Your instructions:
Wherever the word "short" appears in a line of the records, copy that line.

Data to process:

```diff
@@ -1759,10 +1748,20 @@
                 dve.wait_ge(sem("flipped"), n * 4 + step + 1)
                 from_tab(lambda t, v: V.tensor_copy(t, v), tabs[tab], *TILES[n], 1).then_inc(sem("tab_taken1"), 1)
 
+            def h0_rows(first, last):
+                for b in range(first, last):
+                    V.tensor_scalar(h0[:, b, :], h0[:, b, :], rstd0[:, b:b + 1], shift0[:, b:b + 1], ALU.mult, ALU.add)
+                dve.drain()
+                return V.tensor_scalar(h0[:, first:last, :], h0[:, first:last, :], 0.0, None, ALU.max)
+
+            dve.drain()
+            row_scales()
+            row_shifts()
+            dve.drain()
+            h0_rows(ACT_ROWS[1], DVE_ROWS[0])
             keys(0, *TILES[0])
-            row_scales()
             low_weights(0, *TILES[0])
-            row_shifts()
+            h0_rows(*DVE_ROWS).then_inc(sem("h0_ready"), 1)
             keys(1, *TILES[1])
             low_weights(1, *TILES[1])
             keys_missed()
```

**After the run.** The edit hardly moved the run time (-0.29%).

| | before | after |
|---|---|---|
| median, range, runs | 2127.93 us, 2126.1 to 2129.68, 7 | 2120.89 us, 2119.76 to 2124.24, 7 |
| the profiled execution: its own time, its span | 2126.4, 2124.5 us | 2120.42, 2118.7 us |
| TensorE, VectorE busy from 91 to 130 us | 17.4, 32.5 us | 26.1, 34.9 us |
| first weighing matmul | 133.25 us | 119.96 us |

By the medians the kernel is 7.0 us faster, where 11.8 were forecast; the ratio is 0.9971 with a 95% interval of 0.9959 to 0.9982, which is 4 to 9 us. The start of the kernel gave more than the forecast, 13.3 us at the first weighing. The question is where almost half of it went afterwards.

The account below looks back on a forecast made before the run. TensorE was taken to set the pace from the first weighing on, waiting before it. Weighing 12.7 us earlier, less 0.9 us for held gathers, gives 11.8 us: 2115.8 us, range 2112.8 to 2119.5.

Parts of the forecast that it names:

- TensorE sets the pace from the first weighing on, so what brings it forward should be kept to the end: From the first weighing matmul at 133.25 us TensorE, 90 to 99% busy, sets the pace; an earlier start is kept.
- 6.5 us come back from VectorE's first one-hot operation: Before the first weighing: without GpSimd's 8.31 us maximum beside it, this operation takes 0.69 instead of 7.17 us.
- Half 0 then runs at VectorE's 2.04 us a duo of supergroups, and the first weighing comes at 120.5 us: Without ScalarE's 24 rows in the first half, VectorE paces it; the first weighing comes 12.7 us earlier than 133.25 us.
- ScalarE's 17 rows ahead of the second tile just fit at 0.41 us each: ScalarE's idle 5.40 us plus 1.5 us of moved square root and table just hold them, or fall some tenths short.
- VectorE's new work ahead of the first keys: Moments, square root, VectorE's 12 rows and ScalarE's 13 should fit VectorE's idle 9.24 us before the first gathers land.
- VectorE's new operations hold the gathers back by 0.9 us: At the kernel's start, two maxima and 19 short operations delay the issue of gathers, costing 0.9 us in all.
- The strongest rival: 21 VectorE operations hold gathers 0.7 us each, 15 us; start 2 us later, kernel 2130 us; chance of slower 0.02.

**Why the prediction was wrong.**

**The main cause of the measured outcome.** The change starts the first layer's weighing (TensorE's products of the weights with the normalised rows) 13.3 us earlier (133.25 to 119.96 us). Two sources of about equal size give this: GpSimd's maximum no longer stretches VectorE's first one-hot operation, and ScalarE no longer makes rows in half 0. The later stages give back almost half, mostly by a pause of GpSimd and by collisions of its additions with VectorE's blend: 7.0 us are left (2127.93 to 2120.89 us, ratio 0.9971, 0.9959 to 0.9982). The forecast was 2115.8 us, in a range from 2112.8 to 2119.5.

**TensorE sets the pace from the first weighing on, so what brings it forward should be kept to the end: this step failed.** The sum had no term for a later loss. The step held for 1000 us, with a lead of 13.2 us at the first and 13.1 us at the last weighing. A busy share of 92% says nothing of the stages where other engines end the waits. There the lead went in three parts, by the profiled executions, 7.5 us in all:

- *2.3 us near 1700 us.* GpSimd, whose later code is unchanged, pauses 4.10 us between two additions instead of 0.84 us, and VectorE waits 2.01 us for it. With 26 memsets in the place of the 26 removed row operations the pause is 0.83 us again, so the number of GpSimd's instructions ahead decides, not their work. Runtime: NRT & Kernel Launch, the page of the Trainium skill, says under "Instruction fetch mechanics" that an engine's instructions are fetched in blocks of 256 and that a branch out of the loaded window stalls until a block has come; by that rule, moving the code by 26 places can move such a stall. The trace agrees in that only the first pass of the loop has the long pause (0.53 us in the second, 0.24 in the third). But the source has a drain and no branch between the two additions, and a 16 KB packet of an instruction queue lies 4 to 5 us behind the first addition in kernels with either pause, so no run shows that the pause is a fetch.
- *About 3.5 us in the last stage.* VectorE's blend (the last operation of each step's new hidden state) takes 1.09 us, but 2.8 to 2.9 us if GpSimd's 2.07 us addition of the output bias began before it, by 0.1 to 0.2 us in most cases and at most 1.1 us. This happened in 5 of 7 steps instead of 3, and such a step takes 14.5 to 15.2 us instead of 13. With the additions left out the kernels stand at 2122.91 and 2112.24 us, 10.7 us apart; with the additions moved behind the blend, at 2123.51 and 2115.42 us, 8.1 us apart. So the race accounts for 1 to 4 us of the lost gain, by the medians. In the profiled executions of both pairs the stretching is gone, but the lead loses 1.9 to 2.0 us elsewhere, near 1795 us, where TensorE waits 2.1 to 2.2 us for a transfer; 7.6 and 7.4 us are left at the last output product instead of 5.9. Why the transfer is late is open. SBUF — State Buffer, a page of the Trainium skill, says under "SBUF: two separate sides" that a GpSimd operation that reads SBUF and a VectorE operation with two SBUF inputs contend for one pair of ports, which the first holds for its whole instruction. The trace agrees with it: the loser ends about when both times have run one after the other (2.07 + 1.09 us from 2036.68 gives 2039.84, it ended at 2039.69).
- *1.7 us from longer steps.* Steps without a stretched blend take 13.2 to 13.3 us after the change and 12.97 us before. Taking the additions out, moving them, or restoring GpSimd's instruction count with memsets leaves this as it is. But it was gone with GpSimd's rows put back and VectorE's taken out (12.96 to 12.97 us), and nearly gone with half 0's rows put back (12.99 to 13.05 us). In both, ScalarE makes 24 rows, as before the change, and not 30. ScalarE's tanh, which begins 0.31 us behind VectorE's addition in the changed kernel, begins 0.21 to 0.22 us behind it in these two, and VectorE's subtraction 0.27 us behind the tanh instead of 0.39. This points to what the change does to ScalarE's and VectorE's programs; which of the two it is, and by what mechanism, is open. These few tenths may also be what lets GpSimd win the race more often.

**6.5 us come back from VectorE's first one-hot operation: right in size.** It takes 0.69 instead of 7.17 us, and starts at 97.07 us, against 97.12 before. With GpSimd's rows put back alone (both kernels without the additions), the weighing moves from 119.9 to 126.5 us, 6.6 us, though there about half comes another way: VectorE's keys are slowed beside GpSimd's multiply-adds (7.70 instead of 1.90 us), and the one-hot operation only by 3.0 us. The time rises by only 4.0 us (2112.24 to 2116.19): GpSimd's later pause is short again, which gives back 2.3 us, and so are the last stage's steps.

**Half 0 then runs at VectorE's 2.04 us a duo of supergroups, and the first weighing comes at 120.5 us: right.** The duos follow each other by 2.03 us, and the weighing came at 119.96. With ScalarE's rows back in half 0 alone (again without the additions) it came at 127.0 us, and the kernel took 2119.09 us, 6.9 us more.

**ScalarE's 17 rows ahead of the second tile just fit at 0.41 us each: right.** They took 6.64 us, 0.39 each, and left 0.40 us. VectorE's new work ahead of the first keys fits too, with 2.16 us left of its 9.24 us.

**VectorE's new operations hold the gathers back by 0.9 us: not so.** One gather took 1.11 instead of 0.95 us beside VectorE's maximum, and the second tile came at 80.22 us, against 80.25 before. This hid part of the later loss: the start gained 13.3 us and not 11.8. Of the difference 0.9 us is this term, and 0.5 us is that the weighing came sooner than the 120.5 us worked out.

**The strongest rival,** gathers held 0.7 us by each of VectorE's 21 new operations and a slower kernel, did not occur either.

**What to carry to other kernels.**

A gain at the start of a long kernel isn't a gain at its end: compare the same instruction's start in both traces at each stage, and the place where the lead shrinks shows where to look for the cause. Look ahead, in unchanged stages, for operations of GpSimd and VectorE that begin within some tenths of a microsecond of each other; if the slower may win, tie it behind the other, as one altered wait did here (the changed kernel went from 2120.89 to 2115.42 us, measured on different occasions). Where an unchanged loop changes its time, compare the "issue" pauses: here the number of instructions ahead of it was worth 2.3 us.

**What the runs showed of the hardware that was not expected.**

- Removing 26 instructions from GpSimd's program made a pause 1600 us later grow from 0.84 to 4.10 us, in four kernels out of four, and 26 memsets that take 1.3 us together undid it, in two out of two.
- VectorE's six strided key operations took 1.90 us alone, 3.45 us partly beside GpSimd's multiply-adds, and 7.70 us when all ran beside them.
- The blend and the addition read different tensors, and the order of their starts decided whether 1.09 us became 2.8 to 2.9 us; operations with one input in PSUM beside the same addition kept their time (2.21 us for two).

Problem solution:
- ScalarE's 17 rows ahead of the second tile just fit at 0.41 us each: ScalarE's idle 5.40 us plus 1.5 us of moved square root and table just hold them, or fall some tenths short.
- VectorE's new operations hold the gathers back by 0.9 us: At the kernel's start, two maxima and 19 short operations delay the issue of gathers, costing 0.9 us in all.
**6.5 us come back from VectorE's first one-hot operation: right in size.** It takes 0.69 instead of 7.17 us, and starts at 97.07 us, against 97.12 before. With GpSimd's rows put back alone (both kernels without the additions), the weighing moves from 119.9 to 126.5 us, 6.6 us, though there about half comes another way: VectorE's keys are slowed beside GpSimd's multiply-adds (7.70 instead of 1.90 us), and the one-hot operation only by 3.0 us. The time rises by only 4.0 us (2112.24 to 2116.19): GpSimd's later pause is short again, which gives back 2.3 us, and so are the last stage's steps.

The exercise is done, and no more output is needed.